What, for instance, makes a man a father? At first blush, I’m sure most people would assume that a man is a father if he provides genetic material to conceive a child. This simple rule serves to establish a foothold in our social structure for both child and parent, invoking a relationship based at least on the dependence of the child on the parent for wellness and growth. Fathers, as parents, are charged with providing the staples of physical survival as well as the environment and opportunities for a child to develop mentally and psychologically (and, if you prefer, spiritually).
Yet the rule as such is incomplete. Take the case of a man who shoulders the burden voluntarily, rather than as a result of making a baby. This man can fully enjoy the burden and fruits of fatherhood only if at least one of two conditions is met: he is married to the child’s mother; or he legally adopts the child. These extend the rule of biological paternity well enough, I suppose, but there are still gaps between their real and presumed intended effects.

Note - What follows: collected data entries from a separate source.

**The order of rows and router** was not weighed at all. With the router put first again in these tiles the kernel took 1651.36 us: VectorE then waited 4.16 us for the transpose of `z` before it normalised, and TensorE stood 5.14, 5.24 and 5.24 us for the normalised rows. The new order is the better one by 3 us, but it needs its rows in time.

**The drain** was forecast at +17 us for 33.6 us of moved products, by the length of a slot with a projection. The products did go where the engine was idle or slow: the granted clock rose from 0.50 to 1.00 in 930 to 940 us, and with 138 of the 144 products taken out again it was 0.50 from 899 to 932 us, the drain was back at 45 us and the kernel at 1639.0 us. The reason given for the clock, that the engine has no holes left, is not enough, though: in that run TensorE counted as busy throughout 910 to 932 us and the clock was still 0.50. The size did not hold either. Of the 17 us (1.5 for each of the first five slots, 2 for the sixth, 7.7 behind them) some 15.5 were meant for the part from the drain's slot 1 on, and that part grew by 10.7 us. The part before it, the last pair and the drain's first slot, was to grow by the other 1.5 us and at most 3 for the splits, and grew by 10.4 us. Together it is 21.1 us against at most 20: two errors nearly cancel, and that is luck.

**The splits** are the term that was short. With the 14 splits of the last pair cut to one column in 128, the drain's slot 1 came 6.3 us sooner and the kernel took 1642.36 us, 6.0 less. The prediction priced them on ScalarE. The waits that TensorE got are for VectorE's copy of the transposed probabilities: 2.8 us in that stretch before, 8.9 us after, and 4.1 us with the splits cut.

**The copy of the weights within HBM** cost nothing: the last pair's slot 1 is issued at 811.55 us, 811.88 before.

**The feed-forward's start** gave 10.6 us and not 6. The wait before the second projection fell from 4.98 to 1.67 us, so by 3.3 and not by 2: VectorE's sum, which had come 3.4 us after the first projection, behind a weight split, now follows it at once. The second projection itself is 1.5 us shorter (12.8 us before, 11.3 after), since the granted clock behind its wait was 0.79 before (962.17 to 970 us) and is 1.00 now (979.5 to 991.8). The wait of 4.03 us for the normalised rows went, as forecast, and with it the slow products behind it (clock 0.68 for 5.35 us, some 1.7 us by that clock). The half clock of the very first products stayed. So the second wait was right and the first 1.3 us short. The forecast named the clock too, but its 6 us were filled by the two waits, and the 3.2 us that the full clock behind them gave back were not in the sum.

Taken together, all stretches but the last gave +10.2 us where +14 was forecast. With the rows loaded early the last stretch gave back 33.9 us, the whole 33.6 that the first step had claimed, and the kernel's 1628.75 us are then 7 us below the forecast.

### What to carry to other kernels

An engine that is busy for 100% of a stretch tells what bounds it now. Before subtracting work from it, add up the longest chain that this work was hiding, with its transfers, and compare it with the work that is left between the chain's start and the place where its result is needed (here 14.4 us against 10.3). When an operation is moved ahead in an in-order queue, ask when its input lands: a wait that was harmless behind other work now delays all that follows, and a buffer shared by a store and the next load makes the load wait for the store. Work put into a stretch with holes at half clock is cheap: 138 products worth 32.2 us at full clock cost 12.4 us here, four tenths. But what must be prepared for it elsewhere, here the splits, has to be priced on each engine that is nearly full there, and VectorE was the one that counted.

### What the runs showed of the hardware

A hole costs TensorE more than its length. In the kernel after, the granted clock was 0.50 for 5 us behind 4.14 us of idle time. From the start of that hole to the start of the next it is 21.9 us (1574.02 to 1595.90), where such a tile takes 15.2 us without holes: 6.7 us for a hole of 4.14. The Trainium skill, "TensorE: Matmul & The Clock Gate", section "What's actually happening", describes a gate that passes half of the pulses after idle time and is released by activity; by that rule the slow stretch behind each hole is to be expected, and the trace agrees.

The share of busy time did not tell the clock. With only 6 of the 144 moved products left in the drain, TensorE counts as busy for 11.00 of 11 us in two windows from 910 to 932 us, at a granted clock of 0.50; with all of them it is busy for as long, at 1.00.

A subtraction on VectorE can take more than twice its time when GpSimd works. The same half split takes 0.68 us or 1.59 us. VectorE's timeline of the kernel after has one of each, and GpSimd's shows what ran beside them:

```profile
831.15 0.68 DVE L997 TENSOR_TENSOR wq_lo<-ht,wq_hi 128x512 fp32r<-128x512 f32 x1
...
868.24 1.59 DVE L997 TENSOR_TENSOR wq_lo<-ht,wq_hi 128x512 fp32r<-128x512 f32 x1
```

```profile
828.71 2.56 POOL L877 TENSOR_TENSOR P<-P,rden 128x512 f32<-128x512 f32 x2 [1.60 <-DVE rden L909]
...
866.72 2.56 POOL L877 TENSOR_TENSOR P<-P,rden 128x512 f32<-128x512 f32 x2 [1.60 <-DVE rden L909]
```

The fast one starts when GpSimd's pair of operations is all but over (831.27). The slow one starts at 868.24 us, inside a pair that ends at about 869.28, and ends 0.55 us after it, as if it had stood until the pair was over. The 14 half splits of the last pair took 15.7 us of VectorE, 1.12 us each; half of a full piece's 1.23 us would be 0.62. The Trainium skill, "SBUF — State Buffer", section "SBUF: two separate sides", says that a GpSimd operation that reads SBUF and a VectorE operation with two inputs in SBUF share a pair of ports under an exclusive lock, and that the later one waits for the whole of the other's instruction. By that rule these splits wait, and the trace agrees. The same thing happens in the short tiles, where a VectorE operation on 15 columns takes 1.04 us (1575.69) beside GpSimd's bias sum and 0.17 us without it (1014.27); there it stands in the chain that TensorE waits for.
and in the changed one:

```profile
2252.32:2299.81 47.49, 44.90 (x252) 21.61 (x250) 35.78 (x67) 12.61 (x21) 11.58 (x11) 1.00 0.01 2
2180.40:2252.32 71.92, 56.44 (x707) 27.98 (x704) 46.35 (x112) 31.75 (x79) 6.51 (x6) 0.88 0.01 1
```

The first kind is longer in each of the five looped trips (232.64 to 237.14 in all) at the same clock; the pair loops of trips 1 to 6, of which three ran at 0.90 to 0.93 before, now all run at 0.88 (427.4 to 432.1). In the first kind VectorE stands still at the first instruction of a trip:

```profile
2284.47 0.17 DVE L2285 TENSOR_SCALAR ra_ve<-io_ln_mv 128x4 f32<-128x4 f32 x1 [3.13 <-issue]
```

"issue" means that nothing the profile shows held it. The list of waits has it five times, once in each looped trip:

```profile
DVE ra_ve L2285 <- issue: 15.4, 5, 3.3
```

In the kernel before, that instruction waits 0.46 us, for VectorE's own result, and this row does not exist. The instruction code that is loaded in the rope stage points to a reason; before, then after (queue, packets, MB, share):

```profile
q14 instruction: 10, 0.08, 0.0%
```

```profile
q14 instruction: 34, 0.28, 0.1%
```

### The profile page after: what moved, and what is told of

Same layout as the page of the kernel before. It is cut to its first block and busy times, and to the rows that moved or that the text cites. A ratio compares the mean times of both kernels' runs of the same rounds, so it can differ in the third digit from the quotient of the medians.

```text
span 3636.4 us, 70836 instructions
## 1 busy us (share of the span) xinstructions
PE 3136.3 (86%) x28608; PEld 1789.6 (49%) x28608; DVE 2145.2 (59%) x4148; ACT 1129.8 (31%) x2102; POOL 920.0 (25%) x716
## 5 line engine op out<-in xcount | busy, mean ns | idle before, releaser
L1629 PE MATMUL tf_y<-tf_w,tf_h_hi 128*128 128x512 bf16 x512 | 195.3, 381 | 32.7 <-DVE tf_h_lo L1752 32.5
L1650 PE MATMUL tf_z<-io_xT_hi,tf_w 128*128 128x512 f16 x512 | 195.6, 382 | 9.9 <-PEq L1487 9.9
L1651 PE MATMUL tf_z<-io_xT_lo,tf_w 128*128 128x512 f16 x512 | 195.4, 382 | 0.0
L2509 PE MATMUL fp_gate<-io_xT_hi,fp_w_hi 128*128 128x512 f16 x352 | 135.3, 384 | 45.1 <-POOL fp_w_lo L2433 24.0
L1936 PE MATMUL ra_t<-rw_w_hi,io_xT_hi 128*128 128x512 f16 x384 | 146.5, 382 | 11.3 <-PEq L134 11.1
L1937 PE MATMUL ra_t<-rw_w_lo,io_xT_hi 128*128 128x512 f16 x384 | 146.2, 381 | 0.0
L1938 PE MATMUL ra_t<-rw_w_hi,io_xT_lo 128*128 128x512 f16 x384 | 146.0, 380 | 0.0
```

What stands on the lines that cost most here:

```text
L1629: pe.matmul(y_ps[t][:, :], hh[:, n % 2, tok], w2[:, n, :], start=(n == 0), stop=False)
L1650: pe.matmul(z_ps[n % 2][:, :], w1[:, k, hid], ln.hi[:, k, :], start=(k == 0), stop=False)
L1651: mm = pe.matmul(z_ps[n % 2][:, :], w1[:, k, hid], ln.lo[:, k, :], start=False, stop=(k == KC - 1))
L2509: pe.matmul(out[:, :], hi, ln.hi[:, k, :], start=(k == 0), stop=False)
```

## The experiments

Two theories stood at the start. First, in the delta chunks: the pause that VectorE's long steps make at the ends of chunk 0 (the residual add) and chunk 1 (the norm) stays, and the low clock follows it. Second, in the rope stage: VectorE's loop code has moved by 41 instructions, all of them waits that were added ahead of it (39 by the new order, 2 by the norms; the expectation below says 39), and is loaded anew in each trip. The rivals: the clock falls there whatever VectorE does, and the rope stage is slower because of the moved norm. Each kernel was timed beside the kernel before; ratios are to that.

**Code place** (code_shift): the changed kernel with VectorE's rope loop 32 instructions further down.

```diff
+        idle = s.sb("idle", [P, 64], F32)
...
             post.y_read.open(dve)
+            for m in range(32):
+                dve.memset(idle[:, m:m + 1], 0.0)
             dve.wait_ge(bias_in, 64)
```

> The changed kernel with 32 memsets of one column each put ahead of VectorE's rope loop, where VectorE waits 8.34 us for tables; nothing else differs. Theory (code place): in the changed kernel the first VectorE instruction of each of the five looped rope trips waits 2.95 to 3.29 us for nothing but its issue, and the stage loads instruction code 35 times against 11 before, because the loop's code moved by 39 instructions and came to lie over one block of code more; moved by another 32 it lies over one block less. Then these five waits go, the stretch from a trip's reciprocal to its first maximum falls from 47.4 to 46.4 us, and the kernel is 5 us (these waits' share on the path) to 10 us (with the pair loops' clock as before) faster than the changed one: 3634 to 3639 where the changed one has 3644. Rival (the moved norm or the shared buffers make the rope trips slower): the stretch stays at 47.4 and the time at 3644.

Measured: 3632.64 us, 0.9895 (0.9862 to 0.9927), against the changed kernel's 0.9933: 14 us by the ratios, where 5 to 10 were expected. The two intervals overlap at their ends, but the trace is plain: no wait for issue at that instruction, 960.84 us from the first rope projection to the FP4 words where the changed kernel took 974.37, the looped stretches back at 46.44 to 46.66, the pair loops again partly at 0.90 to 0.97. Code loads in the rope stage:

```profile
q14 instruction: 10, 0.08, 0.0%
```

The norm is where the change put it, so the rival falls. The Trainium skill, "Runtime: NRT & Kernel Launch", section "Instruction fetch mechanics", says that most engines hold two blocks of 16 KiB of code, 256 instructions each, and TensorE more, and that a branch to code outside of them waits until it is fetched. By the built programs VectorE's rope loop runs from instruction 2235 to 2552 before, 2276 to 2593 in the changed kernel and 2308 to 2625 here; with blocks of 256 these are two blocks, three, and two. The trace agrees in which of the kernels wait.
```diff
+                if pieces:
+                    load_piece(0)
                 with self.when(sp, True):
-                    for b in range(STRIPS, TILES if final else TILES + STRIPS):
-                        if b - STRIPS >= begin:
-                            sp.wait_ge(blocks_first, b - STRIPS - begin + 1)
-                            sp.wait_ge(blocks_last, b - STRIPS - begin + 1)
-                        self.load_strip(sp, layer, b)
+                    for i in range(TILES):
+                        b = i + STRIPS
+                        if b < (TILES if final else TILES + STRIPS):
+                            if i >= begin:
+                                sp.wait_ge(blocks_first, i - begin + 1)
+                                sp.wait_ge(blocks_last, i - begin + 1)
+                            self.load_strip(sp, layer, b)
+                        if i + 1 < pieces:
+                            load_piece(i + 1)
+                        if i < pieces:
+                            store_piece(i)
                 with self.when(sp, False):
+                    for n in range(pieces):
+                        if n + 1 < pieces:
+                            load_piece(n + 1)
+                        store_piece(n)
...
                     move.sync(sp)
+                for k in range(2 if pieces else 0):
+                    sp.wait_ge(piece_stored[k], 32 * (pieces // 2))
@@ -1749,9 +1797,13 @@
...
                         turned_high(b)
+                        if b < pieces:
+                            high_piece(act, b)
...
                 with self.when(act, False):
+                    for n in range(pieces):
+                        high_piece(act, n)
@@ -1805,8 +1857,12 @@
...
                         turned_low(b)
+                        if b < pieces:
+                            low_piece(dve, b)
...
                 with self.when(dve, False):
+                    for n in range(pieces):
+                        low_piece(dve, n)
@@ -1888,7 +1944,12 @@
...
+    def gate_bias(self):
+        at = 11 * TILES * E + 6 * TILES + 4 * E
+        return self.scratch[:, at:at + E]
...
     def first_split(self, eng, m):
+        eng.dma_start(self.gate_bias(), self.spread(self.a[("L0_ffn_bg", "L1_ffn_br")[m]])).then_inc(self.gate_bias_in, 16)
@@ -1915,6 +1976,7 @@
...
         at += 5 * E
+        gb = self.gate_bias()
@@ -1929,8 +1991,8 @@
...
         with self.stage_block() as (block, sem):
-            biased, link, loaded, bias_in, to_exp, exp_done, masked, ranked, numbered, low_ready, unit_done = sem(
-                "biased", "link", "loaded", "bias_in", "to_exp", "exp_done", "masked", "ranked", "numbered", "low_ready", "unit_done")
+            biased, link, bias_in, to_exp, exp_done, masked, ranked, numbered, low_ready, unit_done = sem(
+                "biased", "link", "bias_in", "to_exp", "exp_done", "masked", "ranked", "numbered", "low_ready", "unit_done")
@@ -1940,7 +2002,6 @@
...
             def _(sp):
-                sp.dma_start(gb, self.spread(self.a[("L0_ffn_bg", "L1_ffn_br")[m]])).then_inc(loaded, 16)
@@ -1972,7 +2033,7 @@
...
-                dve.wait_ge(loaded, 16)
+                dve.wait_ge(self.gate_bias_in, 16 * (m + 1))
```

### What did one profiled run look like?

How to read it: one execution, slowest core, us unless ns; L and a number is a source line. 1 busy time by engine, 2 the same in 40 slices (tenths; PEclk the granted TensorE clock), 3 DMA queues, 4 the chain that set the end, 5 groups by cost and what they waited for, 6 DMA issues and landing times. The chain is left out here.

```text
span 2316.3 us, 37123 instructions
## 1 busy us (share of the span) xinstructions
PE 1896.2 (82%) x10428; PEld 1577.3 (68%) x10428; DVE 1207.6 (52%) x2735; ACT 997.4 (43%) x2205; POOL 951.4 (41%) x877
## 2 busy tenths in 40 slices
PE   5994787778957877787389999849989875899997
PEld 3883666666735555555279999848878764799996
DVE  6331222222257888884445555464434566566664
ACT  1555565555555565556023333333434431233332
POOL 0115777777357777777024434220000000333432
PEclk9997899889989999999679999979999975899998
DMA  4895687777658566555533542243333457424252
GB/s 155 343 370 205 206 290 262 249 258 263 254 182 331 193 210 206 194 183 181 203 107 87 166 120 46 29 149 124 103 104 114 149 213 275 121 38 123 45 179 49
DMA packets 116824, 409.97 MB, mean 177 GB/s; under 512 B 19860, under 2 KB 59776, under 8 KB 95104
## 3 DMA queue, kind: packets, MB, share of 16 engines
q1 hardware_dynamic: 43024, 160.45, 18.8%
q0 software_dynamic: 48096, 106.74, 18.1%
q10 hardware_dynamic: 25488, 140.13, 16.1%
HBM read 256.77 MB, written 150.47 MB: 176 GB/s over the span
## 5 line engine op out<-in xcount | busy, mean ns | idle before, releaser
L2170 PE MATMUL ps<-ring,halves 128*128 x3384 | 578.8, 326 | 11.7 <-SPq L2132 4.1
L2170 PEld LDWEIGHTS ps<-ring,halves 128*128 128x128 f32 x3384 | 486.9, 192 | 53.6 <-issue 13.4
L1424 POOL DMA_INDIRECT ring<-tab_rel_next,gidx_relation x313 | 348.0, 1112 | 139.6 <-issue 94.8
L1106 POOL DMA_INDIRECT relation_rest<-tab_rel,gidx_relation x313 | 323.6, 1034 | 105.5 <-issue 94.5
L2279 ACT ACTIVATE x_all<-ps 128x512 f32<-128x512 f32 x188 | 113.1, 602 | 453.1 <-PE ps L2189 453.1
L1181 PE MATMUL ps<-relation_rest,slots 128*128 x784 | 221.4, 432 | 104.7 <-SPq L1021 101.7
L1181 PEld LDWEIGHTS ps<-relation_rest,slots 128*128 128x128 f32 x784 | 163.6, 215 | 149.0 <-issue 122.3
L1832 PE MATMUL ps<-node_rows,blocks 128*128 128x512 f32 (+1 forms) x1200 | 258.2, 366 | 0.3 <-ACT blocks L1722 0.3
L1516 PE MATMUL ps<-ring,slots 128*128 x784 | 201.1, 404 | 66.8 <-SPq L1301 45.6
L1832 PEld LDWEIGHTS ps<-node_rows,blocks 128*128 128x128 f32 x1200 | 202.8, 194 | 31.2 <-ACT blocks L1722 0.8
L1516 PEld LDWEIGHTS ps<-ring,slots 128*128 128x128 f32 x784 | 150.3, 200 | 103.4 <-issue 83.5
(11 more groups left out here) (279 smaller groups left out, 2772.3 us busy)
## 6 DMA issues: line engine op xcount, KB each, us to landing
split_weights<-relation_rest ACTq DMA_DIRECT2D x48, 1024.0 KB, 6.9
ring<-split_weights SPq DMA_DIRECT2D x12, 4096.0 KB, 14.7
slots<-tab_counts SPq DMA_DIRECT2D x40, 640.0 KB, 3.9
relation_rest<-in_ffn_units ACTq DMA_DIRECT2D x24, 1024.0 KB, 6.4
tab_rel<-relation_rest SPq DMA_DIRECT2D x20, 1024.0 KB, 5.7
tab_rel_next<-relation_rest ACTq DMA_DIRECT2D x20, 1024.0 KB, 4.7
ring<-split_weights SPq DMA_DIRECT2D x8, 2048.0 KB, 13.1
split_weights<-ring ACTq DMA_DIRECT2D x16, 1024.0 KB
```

The man who marries a woman and carries fatherhood of her children is at the mercy of his matrimony. If ever there comes a day when the matrimonial relationship doesn’t work anymore, he may find himself stripped of some or all of his fatherhood, notwithstanding however many years he spent taking care of and loving that child.
This is an understandable eventuality of the rules of paternity, and it’s hard to imagine how differently they might have come about. That doesn’t change the fact that no matter that I have cared for and loved my four children over the last eight years, I have to face the possibility that I won’t keep my right to provide that in the future for all of them since only the youngest is mine in the genetic sense. There are few things I can think of that scare me more than that. Sure, whatever happens, I’ll most likely be able to give something to them throughout their childhood; and once they reach adulthood these legal issues fall away. But that’s a lot of years to miss out on homework and first dates and scraped knees and triumphs and failures and all the things that make us in our youth. The letter, in this case, betrays the spirit.